İşgal döneminde artık padişahın, halifenin, hükûmetin bir hükmü, değeri, itibarı ve gücü kalmamıştı. Bu durumda önümüzde tek bir seçenek kalmıştı. O da millî hâkimiyete dayalı kayıtsız şartsız bağımsız ve yeni bir Türk devleti kurmaktı. Bu amaçla verdiğimiz kutlu bir millî mücadeleyi kazandık, işgalcileri yurdumuzdan defettik ve artık, sahibi olduğumuz kendi vatanımız üzerinde kendi milletimizin idaresine kendi millî irademizi hâkim kılma zamanı gelmişti. Biz de bu doğrultuda yarın Cumhuriyetimizi ilan edeceğiz.

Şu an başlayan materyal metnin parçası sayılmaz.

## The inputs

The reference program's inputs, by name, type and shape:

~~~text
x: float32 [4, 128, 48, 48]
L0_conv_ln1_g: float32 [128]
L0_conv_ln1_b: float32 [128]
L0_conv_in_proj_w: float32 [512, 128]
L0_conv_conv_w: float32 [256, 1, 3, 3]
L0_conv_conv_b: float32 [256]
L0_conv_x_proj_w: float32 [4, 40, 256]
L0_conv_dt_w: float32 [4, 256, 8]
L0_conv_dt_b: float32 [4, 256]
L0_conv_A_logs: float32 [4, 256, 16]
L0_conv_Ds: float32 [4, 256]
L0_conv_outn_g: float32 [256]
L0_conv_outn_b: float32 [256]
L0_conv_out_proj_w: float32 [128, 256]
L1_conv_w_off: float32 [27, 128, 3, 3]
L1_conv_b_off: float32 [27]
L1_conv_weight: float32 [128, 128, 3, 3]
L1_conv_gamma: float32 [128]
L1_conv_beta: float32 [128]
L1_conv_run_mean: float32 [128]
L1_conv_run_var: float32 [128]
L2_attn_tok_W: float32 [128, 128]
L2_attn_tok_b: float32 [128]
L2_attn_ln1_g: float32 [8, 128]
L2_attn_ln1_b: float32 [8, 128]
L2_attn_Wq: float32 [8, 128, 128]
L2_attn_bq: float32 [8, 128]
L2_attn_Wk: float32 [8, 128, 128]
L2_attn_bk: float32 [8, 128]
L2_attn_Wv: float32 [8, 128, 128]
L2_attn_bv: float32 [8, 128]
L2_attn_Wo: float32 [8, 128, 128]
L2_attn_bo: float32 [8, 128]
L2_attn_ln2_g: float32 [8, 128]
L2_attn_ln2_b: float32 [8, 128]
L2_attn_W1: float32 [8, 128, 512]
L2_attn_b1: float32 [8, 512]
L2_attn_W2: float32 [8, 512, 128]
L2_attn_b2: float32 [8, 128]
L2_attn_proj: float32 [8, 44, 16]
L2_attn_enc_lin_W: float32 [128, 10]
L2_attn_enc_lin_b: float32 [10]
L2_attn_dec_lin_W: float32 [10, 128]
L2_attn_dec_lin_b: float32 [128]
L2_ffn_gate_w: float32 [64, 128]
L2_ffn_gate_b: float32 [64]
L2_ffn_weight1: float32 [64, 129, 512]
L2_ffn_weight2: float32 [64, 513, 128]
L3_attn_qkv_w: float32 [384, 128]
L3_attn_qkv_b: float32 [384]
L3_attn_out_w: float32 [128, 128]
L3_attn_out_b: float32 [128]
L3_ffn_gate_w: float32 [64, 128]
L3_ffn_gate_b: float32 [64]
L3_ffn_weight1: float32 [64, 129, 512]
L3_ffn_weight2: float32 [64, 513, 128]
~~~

Bundan böyle başkenti Ankara olan Anadolu merkezli tekli ve merkezî bir devletimiz olacak ve onun adı da “Türkiye Cumhuriyeti Devleti” olacak. İrade-i seniyyeye (padişahın yüce iradesi) dayalı tek bir kişi ve hanedan merkezli monarşik rejime, saltanat rejimine ve din adamları sınıfı, işçi sınıfı, kapitalist sınıfı gibi ayrıcalıklı bir sınıf devleti olan oligarşiye de izin vermeyeceğiz. Mandacılık gibi irade-i ecnebiyyenin (yabancı devletlerin iradesi) kontrolündeki bir kölelik, esaret ve maraba devlet yapısına da izin vermeyeceğiz. Manda ve himayeyi kesin olarak reddediyoruz.
Devletimiz, sadece ve sadece irade-i milliyeye dayalı yani bütün Türk milletinin istişareyle ortaya çıkan ortak iradesinin belirleyici ve yönlendirici olduğu bir millet devleti olan Türkiye Cumhuriyeti Devleti olacaktır. Kur’an-ı Kerim de zaten “ve şâvirhüm fi’l-emr”, “şûrâ beynehüm” gibi şura, istişare ayetleriyle müslümanların kendi işlerini kendi aralarında istişareyle yani bunun kurumsal şekli olan cumhuriyet anlayışıyla görmesini emrediyordu.
Kur’an’da “İslam devleti”, “Şeriat devleti” gibi adları olan bir devlet modeli önerilmiyordu. Sadece devlet modeli ne olursa olsun yöneticilerin adaletle hükmetmesini, çocukların, kadınların, yetimlerin, mazlum ve mağdurların haklarının gözetilmesini, faiz mekanizması gibi ekonomik sömürüye yol açan uygulamalara izin verilmemesini emrediyordu. Hz. Muhammed’den sonra dört halifenin dördünün de “seçim, biat, şura” ilkelerine göre işbaşına gelip devlet yönetmeleri de bu anlayışa göre idi.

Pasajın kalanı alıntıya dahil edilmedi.